I dreamed strange
dreams.
Of course I did. Was not Shivetya in my mind? Was I not in
the haunted place of glittering stone?
Stone remembered. And stone wanted me to know.
I was in another place, then, in a time not my own. I was
Shivetya as the demon experienced the world, everywhere at once, a
pale imitation of God. I could be everywhere at once because by
staring at the floor surrounding my throne, I connected with my
realm as a whole. We became one knowledge, the singer and the
song.
Men were moving across my face, a large band. I knew time
differently from mortals but I understood that it had been ages
since this had happened last. Mortals did not cross me anymore. Not
often. Never in numbers like this.
There was enough Sleepy there for me to recognize
Shivetya’s memory of the coming of the Captured, before they
stumbled into Soulcatcher’s trap. Why would the demon want me
to see this? I knew this story. Murgen had shared it with me
several times, to make sure it got recorded in the Annals just the
way he wanted.
There was no solid feeling of a personality surrounding me, yet
I felt a mild pressure to abandon curiosity, to turn outward from
questions, to cease being a viewpoint, to let the flower unfold. I
should have paid more attention to Uncle Doj. The ability to
abandon the self would have been a useful talent at a time like
this.
Time was different for the demon, definitely. But he tried to
accommodate the ephemeral mortal, to get to the point, to provide
the information he thought I would find useful.
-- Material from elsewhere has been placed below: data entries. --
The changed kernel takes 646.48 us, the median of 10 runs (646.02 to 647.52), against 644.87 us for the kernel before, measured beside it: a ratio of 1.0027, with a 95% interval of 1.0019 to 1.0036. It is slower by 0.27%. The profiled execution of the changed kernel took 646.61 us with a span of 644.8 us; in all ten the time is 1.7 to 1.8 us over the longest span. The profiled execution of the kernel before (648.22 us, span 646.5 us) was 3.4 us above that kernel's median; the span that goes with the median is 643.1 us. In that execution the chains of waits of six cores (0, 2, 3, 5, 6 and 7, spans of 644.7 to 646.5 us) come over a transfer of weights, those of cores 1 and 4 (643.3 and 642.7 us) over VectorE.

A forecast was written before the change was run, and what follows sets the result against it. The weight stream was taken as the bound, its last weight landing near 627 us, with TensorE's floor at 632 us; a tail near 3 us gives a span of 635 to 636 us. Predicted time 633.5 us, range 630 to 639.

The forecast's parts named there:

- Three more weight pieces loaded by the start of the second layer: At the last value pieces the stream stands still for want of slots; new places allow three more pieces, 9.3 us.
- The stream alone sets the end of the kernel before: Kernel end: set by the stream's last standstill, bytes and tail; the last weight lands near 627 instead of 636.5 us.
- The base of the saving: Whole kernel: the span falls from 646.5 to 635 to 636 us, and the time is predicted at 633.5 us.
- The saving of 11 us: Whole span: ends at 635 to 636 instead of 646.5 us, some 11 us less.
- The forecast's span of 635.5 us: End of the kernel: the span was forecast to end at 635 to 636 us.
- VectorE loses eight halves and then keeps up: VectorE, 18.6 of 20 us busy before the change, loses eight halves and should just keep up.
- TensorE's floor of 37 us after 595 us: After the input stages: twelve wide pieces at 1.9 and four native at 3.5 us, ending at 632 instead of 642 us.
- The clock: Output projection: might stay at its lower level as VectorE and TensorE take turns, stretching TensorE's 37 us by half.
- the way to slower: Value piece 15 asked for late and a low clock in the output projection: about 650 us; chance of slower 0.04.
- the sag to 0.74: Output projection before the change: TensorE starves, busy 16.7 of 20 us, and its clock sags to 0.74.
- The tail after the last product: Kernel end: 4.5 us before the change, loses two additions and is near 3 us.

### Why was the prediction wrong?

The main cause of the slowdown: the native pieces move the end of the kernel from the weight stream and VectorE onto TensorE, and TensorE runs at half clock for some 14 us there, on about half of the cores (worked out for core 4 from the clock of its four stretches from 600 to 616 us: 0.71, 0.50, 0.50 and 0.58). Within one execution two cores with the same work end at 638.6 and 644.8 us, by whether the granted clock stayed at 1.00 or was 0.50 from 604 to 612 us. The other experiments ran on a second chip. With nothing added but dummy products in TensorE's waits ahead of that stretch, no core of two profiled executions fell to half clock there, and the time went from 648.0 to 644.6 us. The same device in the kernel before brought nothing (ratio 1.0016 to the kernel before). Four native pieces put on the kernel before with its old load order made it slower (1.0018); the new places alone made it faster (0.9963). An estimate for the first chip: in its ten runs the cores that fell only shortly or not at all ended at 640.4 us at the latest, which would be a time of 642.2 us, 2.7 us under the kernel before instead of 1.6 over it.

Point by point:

I watched the whole adventure, including the great and desperate
escape that had devoured Bucket and had allowed Willow the chance
to remain in the story as a pawn of wickedness. And I did not
understand immediately because at first I observed only the finer
details of a story already known in outline.
I was not completely stupid. I caught on. The question had
occurred to me before but had not been critical. Now I just needed
to reclaim enough self to recall that I had asked it.
The question was, what had become of the one member of that
expedition for whom there was still no account? The incredibly
dangerous apprentice shapeshifter Lisa Deale Bowalk, trapped in the
form of a black leopard, had been carried onto the plain in a cage,
as had the prisoners Longshadow and Howler. She had vanished
during the excitement. Murgen never discovered what had become of
her. That he mentioned.
I learned the truth. According to Shivetya.
Not every trivial detail became entirely clear. Shivetya had
trouble focusing that tightly in time. But it seemed that
Bowalk’s cage had gotten damaged in the panicky rush to
escape by brothers of the Company unfortunate enough not to be
included amongst the Captured.
Panic mothers panic. The great, wicked cat caught the fever. Her
violence was sufficient to complete the demolition of her cage. She
ripped her way out, injuring herself in the process. She fled on
three legs, carrying her left front paw elevated, allowing it to
touch stone only when absolutely necessary. She whined horribly
when she did. Nevertheless, she covered ground fast. She traveled
nearly thirty miles before nightfall—but had chosen a direction at
random and apparently did not recognize that she was not headed
toward home until it was too late to change her mind.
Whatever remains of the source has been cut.